Molecular Dynamics (MD) involves a system of classical particles interacting through specified interparticle forces. The motion of these particles is determined by numerically integrating Newton’s equations of motion. In MD simulations, averages of state variables are obtained as time averages over trajectories in phase space. Typically, the forces acting between particles are conservative, ensuring that the total energy \(E\) remains constant. This conservation implies that the motion is restricted to a \((2dN - 1)\)-dimensional surface in phase space, denoted by \(\Gamma(E)\).

A central aspect of MD is the averaging of observables. For a given observable \(A\), its average is computed as the time average along the trajectory. Mathematically, this is expressed as:

\[ \left\langle A(\{ \mathbf{p}_i \}, \{ \mathbf{r}_i \}) \right\rangle = \frac{1}{\tau} \int_{t_0}^{t_0+\tau} dt\, A(\{ \mathbf{p}_i(t) \}, \{ \mathbf{r}_i(t) \}) \]

This formula represents the integral of the observable over a time interval \(\tau\), normalized by the length of that interval.

The practical steps of an MD simulation start with generating an initial random configuration of particle positions \(\{ \mathbf{r}_i \}\) and momenta \(\{ \mathbf{p}_i \}\). The system’s equations of motion are then iteratively solved using a suitable algorithm to allow it to reach equilibrium. After equilibration, a production run is performed over many time steps to collect meaningful data. Finally, relevant averages, such as pressure or kinetic energy, are calculated from the collected data.

Monte Carlo

However, to obtain the equilibrium properties of the system, it may be much faster to use a dynamics which is nothing like the actual equations of motion.

At first sight, this looks very dangerous; however, if one can prove that in the required equilibrium distribution, the artificial dynamics obey the principle of detailed balance, then it is (almost) guaranteed that the steady state found by simulation is the true equilibrium state.

The best known example is the Monte Carlo method, in which the dynamical algorithm consists of random jumps. The jump rates \(\nu_{AB}\) for all pairs of states \((A, B)\) take the form:

\[ \nu_{AB} = \nu_0 \quad \text{if } E_B \le E_A \]

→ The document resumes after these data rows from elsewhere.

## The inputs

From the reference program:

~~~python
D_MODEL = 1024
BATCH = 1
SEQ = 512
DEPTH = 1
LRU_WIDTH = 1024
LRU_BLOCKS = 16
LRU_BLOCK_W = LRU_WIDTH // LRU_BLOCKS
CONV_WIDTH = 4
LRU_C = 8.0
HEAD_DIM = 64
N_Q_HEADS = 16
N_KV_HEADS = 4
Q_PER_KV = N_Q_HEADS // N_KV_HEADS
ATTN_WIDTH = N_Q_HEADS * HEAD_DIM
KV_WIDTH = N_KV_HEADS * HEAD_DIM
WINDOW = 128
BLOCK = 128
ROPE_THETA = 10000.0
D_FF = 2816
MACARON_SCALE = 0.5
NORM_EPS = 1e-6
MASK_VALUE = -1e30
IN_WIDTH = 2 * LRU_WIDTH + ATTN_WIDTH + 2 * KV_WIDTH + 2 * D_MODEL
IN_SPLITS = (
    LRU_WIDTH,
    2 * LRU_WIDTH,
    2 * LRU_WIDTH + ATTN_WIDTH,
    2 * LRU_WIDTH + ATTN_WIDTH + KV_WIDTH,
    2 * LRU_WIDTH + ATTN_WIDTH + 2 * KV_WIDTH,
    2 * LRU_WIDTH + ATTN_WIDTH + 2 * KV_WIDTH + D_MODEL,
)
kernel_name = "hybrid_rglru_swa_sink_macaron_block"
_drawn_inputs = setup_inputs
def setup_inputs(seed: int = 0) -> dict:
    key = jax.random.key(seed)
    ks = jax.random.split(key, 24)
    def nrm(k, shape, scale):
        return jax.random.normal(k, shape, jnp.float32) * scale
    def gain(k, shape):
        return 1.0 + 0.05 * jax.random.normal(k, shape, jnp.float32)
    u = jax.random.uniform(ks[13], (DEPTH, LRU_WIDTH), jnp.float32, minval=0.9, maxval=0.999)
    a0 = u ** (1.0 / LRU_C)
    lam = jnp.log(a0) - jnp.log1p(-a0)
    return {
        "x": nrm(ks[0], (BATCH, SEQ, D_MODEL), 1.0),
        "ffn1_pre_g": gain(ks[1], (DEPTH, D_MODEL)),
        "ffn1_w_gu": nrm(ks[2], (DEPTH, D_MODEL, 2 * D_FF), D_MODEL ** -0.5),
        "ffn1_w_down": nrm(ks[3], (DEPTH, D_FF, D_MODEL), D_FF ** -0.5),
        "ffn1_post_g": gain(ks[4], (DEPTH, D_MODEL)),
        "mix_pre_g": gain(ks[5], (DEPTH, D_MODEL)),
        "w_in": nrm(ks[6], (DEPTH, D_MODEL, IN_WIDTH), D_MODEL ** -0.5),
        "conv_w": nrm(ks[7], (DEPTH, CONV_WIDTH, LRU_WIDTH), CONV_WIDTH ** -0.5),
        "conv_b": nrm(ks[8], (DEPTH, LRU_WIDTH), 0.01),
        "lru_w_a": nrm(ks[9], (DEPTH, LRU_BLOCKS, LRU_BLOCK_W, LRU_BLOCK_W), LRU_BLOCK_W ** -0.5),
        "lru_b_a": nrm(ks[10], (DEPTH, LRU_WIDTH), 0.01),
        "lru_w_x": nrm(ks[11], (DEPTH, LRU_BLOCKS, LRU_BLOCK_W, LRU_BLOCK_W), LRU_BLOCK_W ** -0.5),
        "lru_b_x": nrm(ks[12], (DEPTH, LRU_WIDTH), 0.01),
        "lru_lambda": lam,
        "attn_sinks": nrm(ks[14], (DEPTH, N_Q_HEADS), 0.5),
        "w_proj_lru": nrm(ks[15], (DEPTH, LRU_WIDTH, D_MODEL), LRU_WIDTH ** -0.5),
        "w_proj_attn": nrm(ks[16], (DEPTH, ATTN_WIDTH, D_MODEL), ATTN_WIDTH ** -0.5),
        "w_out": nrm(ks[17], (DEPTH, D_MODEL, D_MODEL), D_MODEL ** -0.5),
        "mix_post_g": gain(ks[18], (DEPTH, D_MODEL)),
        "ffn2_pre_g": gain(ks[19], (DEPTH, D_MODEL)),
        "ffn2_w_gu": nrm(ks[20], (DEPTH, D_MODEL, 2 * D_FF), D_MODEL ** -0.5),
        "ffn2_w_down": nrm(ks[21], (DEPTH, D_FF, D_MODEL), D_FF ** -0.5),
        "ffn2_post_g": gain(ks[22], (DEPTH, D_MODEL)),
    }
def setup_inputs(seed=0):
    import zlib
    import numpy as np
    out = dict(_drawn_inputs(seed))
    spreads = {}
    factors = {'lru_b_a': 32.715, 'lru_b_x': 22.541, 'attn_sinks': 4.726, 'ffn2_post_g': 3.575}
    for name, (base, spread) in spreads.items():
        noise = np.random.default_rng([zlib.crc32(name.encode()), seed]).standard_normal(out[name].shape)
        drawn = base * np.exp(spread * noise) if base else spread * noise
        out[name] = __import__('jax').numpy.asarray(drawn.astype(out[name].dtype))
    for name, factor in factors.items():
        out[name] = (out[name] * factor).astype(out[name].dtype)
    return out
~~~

\[ \nu_{AB} = \nu_0 e^{-\beta (E_B - E_A)} \quad \text{if } E_B \ge E_A \]

where \(\nu_0\) is a constant.

Exercise: Show that this gives the canonical distribution in steady state.

Solution

To show that this jump rate rule gives the canonical distribution in steady state, we assume the system reaches a steady-state probability distribution \(P_A\) for state \(A\) and apply the condition of detailed balance.

Detailed balance requires: \[ P_A \nu_{AB} = P_B \nu_{BA} \]

Assume the canonical distribution: \[ P_A = \frac{1}{Z} e^{-\beta E_A}, \quad P_B = \frac{1}{Z} e^{-\beta E_B} \]

Now consider two cases for \(\nu_{AB}\) and \(\nu_{BA}\):

Case 1: \(E_B \leq E_A\)

Then: \[ \nu_{AB} = \nu_0, \quad \nu_{BA} = \nu_0 e^{-\beta (E_A - E_B)} \]

Substitute into the detailed balance condition: \[ P_A \nu_0 = P_B \nu_0 e^{-\beta (E_A - E_B)} \]

Cancel \(\nu_0\): \[ P_A = P_B e^{-\beta (E_A - E_B)} \]

Use canonical form: \[ \frac{1}{Z} e^{-\beta E_A} = \frac{1}{Z} e^{-\beta E_B} e^{-\beta (E_A - E_B)} = \frac{1}{Z} e^{-\beta E_A} \]

Verified.

Case 2: \(E_B > E_A\)

Then: \[ \nu_{AB} = \nu_0 e^{-\beta (E_B - E_A)}, \quad \nu_{BA} = \nu_0 \]

Substitute: \[ P_A \nu_0 e^{-\beta (E_B - E_A)} = P_B \nu_0 \]

Cancel \(\nu_0\): \[ P_A e^{-\beta (E_B - E_A)} = P_B \]

Again using canonical form: \[ \frac{1}{Z} e^{-\beta E_A} e^{-\beta (E_B - E_A)} = \frac{1}{Z} e^{-\beta E_B} = P_B \]

Verified.

Hence, in both cases the detailed balance condition is satisfied with the canonical distribution, and the steady state is indeed the canonical distribution.